[Data extracted from a collection]
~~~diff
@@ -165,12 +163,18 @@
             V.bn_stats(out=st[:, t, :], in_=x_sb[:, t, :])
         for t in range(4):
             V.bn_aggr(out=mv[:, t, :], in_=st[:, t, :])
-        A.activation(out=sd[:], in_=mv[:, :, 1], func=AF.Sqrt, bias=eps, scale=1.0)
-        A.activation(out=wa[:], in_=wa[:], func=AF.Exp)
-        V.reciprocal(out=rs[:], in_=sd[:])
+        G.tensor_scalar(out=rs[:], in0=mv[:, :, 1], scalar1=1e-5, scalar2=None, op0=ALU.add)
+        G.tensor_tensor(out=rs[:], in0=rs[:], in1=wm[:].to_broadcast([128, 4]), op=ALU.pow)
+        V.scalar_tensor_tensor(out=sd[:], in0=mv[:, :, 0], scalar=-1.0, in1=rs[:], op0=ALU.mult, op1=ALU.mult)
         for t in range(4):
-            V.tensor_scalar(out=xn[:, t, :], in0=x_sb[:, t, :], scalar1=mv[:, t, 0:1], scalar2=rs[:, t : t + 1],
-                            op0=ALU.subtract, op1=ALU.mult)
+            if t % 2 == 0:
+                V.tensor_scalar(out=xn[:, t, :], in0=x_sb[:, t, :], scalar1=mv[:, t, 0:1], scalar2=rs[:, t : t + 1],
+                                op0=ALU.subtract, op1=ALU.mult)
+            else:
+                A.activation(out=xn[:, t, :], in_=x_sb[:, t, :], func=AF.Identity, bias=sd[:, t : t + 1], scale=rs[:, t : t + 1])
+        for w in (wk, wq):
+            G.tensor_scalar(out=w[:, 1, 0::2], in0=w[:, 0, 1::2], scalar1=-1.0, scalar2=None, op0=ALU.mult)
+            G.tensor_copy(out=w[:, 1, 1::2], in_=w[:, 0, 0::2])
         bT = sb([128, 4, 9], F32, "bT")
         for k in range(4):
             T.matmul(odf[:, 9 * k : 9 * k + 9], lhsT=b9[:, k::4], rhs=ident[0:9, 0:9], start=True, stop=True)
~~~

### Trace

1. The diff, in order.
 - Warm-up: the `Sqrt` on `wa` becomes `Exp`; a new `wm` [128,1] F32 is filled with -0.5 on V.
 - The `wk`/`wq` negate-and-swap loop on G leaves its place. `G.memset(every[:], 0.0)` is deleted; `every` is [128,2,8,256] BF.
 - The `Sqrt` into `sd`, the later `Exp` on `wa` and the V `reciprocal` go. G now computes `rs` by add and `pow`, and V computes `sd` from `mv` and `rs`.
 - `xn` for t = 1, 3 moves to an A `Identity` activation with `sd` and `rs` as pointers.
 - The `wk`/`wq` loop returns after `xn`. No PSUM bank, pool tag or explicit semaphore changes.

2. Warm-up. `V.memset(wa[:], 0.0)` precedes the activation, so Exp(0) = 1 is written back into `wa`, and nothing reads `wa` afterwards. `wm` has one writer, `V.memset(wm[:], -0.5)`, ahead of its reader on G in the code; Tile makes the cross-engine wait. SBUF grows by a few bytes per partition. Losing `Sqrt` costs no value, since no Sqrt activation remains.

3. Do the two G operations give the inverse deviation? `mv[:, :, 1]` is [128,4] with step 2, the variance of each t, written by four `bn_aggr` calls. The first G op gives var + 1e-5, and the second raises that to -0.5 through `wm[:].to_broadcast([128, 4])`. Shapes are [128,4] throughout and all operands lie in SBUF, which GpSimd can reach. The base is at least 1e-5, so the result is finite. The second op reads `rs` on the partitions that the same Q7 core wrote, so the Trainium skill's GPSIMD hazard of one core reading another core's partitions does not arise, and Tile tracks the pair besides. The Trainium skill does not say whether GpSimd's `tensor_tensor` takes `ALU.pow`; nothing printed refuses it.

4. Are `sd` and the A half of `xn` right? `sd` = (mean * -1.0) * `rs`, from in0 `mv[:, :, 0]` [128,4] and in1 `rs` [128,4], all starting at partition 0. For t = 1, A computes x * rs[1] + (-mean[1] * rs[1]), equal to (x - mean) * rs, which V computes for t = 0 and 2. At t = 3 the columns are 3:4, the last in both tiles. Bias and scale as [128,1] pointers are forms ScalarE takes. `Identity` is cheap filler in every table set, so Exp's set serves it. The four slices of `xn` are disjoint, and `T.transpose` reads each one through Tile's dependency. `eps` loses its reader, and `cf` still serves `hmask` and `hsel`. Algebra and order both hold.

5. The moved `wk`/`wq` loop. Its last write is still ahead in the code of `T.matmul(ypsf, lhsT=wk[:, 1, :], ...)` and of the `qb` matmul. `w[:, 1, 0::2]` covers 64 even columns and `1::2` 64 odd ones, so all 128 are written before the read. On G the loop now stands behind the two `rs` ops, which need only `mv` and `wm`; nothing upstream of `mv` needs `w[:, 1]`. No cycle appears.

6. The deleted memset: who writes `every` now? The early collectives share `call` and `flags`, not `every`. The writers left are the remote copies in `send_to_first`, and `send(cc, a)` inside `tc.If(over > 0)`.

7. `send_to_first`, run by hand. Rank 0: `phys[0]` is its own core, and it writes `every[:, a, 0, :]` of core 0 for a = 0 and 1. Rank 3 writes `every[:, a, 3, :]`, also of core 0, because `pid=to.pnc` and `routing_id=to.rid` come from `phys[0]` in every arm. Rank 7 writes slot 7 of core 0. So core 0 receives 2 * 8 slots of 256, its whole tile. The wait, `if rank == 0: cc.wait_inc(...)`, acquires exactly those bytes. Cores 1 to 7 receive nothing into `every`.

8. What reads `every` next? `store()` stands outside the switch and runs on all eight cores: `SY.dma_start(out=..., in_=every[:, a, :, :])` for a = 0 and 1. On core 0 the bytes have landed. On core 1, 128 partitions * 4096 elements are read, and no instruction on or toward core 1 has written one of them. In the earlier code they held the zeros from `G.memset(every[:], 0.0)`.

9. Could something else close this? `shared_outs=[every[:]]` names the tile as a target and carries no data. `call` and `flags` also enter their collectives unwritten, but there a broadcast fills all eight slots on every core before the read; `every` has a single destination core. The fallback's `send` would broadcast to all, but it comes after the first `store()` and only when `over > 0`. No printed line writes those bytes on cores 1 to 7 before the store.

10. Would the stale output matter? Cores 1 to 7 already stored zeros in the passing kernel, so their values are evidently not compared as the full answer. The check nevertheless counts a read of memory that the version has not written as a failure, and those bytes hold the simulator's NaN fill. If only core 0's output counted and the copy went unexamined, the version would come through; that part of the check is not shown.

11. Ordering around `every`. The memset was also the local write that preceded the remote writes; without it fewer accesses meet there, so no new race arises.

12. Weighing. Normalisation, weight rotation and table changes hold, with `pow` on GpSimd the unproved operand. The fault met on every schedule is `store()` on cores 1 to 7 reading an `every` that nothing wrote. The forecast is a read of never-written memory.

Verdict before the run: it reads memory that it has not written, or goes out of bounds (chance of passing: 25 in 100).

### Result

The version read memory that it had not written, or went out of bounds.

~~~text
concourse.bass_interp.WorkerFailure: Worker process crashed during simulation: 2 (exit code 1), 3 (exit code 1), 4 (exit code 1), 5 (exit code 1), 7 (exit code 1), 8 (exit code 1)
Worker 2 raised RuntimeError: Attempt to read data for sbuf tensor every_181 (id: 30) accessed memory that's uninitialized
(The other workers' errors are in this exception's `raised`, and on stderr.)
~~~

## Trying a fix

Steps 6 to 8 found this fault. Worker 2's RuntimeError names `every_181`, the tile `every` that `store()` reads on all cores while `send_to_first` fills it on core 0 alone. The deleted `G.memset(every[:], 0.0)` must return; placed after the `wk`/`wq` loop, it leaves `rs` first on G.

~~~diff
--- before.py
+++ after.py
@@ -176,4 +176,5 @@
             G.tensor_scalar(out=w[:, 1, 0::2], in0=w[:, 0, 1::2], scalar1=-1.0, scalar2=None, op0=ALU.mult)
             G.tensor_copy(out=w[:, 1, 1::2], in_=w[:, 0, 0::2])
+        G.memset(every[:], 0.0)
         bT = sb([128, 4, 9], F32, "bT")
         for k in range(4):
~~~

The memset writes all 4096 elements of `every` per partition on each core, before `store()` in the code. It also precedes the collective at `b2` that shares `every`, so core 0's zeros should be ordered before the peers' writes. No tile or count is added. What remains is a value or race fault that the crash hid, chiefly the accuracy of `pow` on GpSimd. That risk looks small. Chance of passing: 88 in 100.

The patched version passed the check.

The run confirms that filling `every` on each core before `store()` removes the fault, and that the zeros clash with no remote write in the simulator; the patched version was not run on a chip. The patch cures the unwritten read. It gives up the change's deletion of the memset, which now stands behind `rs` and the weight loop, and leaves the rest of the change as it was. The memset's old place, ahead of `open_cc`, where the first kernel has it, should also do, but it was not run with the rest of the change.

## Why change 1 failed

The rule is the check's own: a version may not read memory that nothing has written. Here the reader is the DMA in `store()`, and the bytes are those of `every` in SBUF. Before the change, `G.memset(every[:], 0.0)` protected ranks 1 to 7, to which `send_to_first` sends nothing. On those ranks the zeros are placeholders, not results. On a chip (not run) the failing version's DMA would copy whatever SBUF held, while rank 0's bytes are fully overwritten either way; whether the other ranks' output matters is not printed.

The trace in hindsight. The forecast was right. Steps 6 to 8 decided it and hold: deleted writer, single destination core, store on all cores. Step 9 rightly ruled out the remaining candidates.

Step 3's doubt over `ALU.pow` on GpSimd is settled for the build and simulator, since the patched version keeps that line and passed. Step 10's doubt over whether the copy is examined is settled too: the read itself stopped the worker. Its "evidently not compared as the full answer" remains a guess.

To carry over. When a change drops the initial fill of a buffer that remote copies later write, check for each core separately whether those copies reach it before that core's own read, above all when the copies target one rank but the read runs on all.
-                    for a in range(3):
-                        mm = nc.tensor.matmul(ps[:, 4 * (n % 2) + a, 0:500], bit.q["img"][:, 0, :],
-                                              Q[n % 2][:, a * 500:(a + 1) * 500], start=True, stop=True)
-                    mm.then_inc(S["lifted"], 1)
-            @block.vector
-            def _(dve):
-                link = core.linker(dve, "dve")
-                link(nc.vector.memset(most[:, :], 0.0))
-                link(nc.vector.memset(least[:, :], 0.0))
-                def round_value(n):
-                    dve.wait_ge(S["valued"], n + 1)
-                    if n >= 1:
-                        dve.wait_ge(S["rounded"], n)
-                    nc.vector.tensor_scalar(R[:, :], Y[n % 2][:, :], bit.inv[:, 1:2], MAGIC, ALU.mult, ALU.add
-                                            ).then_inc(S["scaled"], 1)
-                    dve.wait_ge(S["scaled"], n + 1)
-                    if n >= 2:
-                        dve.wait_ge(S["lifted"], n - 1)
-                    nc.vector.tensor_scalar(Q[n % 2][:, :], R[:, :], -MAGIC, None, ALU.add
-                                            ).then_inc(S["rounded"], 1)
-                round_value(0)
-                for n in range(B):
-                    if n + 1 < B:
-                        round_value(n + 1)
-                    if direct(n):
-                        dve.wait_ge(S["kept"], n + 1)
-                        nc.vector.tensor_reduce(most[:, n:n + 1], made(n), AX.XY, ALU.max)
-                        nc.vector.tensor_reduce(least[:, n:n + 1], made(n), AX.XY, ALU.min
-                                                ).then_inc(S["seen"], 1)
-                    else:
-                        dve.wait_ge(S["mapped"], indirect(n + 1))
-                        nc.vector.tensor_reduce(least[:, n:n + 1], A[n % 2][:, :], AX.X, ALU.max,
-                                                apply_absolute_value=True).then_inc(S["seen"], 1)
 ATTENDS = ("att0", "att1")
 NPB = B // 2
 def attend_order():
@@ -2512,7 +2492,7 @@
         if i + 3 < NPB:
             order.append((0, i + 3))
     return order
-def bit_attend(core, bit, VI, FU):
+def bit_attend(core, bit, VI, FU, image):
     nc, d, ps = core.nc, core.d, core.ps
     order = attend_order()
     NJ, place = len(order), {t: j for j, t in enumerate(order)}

### How to complete this task:
The answer should be all lines from the entries above that hold the word "columns".

### Output of the task:
4. Are `sd` and the A half of `xn` right? `sd` = (mean * -1.0) * `rs`, from in0 `mv[:, :, 0]` [128,4] and in1 `rs` [128,4], all starting at partition 0. For t = 1, A computes x * rs[1] + (-mean[1] * rs[1]), equal to (x - mean) * rs, which V computes for t = 0 and 2. At t = 3 the columns are 3:4, the last in both tiles. Bias and scale as [128,1] pointers are forms ScalarE takes. `Identity` is cheap filler in every table set, so Exp's set serves it. The four slices of `xn` are disjoint, and `T.transpose` reads each one through Tile's dependency. `eps` loses its reader, and `cf` still serves `hmask` and `hsel`. Algebra and order both hold.
5. The moved `wk`/`wq` loop. Its last write is still ahead in the code of `T.matmul(ypsf, lhsT=wk[:, 1, :], ...)` and of the `qb` matmul. `w[:, 1, 0::2]` covers 64 even columns and `1::2` 64 odd ones, so all 128 are written before the read. On G the loop now stands behind the two `rs` ops, which need only `mv` and `wm`; nothing upstream of `mv` needs `w[:, 1]`. No cycle appears.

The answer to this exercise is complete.